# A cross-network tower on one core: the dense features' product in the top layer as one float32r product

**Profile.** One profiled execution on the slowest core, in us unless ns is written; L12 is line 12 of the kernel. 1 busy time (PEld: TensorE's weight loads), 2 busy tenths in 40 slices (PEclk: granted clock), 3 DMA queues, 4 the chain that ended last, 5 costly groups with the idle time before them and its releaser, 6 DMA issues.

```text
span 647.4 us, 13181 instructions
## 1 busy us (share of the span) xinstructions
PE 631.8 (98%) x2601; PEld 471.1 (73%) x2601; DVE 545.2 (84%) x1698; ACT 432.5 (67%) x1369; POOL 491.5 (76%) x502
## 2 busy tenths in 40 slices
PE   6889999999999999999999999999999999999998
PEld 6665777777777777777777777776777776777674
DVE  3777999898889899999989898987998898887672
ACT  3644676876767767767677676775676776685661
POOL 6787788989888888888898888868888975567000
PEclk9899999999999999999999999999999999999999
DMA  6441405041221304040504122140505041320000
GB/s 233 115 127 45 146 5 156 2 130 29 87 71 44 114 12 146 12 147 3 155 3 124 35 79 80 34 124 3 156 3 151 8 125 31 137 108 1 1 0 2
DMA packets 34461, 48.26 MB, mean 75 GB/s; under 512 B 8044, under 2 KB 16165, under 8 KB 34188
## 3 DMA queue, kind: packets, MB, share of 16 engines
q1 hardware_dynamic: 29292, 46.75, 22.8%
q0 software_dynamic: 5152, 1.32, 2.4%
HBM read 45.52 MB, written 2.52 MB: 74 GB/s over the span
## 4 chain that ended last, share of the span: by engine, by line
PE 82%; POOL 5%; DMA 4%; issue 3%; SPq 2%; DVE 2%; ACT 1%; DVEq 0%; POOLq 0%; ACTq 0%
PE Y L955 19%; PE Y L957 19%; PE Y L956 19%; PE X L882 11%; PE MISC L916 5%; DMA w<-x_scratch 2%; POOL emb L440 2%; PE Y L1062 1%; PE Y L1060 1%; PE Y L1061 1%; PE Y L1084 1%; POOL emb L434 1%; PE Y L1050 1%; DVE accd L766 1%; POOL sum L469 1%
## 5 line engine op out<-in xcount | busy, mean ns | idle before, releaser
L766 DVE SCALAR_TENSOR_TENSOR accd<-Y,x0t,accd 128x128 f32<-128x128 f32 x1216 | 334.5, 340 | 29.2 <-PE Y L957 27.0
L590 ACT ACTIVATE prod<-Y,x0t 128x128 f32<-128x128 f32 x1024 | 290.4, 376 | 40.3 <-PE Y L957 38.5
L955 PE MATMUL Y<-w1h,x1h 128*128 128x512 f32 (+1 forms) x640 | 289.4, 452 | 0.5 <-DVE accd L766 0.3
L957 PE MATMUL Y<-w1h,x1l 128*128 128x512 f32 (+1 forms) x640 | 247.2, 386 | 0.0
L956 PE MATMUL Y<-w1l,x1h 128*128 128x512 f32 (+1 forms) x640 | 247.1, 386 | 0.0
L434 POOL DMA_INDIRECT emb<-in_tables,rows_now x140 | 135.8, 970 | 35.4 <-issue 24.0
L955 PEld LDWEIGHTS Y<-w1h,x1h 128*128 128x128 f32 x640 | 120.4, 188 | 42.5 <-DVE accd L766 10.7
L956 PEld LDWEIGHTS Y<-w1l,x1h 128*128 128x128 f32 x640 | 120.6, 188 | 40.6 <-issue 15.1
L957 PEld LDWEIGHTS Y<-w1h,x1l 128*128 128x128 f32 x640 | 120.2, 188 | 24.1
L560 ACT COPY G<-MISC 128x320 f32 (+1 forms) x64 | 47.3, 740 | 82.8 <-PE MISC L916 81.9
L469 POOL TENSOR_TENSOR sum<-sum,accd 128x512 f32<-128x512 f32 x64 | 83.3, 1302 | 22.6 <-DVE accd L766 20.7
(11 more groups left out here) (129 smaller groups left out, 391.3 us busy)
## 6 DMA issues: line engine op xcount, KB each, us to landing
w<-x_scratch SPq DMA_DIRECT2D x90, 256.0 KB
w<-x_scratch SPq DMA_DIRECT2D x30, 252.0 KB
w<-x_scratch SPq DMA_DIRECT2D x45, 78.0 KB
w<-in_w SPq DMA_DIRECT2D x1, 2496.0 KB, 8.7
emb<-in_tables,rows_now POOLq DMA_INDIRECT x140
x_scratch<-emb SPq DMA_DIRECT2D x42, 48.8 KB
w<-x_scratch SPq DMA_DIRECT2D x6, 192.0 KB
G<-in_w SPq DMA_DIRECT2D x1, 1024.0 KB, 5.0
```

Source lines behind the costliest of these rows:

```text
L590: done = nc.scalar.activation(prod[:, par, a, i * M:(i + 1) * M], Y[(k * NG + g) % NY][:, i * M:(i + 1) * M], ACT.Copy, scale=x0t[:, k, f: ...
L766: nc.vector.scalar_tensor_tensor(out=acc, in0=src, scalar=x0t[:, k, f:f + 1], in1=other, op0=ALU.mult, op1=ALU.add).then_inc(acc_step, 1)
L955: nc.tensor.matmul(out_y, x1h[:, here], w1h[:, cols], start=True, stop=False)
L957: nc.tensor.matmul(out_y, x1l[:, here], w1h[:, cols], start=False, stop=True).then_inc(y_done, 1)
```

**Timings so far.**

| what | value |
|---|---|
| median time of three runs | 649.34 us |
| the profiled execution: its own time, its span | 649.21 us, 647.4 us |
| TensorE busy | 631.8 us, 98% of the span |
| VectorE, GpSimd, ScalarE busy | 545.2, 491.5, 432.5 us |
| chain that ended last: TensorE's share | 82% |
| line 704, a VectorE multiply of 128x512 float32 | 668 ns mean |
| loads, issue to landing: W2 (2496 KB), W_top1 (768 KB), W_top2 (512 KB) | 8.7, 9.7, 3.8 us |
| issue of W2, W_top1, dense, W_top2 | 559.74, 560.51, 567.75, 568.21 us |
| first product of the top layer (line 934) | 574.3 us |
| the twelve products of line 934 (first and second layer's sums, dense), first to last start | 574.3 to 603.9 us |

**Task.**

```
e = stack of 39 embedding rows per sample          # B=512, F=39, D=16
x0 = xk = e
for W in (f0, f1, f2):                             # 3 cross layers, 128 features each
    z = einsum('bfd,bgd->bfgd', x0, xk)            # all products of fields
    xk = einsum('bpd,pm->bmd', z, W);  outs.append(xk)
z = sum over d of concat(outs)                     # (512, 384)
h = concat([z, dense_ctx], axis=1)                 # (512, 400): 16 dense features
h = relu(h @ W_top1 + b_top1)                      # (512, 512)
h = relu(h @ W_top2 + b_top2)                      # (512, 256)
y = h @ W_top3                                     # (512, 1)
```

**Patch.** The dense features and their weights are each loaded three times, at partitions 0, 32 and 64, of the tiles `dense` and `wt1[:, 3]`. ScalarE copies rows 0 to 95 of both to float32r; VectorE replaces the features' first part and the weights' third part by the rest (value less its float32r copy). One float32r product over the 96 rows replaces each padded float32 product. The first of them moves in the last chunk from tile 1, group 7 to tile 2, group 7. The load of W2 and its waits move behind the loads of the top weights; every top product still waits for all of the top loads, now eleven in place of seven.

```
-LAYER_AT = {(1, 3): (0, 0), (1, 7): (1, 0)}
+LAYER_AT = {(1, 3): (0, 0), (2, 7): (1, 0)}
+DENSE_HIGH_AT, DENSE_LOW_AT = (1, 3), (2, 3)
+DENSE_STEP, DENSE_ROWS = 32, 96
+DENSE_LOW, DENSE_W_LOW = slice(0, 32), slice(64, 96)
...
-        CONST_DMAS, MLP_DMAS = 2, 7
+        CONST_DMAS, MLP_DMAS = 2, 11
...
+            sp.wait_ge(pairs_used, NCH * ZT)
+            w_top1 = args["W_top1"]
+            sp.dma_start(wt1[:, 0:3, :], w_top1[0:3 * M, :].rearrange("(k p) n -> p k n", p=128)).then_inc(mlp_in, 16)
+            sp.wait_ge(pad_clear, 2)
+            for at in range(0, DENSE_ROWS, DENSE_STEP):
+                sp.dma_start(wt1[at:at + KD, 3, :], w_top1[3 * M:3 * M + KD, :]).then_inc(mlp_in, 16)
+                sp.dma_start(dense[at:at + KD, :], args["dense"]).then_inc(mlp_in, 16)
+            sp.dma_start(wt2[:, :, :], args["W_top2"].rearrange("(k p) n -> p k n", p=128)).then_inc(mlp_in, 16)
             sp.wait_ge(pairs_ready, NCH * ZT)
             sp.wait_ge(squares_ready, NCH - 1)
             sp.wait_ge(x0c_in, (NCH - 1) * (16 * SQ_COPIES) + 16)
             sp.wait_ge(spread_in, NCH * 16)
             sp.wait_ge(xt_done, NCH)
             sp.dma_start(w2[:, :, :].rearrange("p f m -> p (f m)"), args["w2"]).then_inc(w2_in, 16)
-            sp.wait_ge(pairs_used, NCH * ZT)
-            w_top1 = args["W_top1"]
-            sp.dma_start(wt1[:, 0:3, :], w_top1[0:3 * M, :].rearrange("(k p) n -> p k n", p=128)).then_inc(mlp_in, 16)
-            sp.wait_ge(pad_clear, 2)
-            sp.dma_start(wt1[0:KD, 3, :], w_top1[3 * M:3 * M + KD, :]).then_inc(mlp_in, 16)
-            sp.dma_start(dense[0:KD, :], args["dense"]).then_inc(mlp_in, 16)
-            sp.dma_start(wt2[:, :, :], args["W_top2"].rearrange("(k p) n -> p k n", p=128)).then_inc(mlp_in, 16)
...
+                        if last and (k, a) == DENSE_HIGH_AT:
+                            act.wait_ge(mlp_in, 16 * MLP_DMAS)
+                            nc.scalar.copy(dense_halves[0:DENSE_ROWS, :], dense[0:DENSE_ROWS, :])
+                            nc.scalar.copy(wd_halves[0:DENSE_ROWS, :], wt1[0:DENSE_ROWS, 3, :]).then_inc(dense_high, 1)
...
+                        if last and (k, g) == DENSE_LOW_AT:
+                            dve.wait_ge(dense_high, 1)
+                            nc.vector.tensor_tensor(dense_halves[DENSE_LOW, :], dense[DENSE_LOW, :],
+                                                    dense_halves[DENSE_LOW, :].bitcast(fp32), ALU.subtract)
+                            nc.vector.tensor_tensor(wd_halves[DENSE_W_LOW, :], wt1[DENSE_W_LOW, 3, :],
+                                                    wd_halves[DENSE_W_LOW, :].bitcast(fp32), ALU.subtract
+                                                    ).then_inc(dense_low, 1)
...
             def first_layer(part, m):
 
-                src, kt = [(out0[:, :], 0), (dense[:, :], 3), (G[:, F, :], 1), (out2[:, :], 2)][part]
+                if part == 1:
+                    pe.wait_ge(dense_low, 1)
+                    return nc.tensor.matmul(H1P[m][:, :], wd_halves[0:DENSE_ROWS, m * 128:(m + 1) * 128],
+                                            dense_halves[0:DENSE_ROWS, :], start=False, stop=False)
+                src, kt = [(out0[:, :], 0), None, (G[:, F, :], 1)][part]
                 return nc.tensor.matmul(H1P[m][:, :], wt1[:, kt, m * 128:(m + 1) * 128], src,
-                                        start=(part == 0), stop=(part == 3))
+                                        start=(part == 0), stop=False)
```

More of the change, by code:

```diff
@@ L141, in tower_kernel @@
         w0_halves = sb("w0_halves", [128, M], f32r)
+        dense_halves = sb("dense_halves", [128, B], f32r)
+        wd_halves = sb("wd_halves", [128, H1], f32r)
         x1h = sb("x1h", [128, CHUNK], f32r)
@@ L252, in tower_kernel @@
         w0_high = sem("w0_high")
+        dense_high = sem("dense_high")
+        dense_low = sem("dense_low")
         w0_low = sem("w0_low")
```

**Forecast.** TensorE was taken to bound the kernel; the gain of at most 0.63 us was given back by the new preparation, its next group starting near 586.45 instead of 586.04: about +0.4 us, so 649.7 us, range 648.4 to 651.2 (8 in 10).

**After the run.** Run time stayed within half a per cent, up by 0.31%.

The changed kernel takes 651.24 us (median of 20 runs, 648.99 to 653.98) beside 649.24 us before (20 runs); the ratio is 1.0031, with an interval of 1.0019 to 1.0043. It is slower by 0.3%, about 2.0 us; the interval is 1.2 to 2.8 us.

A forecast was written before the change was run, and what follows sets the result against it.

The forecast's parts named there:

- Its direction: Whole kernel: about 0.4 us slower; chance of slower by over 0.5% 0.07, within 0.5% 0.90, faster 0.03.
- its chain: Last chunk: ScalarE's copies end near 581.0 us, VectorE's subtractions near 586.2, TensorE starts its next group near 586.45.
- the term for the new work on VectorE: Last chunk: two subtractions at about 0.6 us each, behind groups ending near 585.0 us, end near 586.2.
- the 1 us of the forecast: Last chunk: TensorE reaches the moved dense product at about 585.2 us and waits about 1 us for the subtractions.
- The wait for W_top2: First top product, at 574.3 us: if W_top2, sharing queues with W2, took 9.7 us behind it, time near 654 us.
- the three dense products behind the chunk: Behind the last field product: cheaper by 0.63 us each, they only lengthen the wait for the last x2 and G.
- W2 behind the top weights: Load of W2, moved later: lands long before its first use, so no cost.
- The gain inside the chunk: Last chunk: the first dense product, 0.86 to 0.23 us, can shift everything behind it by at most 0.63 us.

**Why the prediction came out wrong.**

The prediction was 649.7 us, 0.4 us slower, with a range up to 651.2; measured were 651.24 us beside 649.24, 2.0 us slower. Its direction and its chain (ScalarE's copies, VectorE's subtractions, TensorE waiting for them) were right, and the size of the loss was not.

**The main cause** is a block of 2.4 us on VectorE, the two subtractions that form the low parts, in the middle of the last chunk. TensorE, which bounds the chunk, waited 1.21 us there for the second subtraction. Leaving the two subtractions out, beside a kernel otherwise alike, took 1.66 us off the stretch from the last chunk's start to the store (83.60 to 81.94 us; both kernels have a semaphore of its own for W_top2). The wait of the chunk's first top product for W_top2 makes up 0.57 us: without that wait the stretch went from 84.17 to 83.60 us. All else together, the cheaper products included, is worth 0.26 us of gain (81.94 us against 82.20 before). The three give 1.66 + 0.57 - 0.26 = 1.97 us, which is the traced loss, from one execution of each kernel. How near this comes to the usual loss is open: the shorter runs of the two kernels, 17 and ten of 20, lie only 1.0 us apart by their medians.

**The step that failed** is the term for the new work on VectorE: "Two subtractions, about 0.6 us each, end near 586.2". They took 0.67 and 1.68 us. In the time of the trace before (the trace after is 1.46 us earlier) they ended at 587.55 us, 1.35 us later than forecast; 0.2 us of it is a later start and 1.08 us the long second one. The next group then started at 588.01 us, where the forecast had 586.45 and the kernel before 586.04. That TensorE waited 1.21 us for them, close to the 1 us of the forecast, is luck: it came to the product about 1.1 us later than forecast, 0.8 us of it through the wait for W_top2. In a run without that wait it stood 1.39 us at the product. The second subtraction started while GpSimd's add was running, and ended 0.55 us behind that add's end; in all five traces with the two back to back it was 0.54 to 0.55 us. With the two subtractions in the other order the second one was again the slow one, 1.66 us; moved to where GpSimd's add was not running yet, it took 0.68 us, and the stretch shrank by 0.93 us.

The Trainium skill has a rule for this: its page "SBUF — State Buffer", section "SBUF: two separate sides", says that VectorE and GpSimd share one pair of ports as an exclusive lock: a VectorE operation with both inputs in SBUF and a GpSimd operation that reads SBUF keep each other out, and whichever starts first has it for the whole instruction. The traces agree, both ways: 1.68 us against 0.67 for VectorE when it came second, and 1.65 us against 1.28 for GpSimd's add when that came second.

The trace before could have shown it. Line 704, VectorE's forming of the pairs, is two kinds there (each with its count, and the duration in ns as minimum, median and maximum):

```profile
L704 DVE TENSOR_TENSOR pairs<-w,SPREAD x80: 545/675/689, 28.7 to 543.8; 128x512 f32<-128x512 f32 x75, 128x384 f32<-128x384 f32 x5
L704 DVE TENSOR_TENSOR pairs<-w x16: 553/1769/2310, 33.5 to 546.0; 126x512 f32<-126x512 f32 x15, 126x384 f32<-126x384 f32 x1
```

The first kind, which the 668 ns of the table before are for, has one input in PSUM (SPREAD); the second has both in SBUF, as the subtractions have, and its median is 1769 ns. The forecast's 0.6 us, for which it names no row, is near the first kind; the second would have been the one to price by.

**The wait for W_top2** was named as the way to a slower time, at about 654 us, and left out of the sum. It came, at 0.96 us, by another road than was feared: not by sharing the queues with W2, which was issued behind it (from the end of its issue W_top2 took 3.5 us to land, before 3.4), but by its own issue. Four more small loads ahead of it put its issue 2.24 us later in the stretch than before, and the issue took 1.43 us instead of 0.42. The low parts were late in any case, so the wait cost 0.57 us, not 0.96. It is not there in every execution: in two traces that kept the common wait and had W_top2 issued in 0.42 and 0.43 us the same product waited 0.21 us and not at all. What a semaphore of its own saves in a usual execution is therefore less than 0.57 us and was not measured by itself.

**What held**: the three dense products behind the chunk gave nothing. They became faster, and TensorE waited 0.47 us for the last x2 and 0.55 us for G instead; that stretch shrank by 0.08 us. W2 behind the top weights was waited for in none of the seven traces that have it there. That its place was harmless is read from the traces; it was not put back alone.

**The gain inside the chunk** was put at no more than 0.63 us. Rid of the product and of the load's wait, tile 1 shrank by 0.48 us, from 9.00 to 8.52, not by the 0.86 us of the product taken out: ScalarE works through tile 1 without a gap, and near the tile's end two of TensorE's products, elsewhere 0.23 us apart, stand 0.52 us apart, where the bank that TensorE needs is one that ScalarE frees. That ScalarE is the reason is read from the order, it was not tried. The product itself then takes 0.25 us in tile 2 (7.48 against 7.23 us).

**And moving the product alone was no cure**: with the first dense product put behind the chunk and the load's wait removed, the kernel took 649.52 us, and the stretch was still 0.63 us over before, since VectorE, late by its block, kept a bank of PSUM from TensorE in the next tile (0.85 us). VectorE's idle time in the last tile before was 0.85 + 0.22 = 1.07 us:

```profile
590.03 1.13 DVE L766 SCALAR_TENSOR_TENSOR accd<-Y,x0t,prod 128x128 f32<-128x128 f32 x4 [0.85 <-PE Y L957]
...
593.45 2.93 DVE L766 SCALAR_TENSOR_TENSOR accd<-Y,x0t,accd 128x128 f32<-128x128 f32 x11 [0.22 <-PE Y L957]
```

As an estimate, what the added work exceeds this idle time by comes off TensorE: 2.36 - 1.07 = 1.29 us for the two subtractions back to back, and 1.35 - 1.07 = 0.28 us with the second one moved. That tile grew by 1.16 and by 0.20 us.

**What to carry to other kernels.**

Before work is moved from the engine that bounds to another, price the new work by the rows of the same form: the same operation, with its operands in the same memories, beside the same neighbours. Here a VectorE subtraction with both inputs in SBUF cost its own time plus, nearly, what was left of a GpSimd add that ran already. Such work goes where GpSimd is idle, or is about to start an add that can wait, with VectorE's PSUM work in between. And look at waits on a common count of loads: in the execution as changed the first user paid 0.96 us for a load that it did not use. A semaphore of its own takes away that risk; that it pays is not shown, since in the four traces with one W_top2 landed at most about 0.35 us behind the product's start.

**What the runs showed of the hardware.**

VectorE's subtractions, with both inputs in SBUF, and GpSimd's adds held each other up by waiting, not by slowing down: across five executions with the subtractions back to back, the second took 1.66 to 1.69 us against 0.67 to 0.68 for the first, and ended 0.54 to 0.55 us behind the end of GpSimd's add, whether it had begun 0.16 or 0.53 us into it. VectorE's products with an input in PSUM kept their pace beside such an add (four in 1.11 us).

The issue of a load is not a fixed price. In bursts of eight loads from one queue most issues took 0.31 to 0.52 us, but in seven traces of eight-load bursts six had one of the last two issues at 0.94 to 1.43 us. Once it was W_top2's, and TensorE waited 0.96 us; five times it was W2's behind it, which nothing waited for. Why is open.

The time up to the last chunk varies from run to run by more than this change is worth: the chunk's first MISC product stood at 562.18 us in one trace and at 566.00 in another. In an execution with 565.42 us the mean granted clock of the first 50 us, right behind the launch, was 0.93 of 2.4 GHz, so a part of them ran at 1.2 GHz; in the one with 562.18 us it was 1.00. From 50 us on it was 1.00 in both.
- - - - - - -
[Prompt]: Which lines in the records above hold the string "issues"? Copy each of them.

[Answer below]:
**Profile.** One profiled execution on the slowest core, in us unless ns is written; L12 is line 12 of the kernel. 1 busy time (PEld: TensorE's weight loads), 2 busy tenths in 40 slices (PEclk: granted clock), 3 DMA queues, 4 the chain that ended last, 5 costly groups with the idle time before them and its releaser, 6 DMA issues.
## 6 DMA issues: line engine op xcount, KB each, us to landing
The issue of a load is not a fixed price. In bursts of eight loads from one queue most issues took 0.31 to 0.52 us, but in seven traces of eight-load bursts six had one of the last two issues at 0.94 to 1.43 us. Once it was W_top2's, and TensorE waited 0.96 us; five times it was W2's behind it, which nothing waited for. Why is open.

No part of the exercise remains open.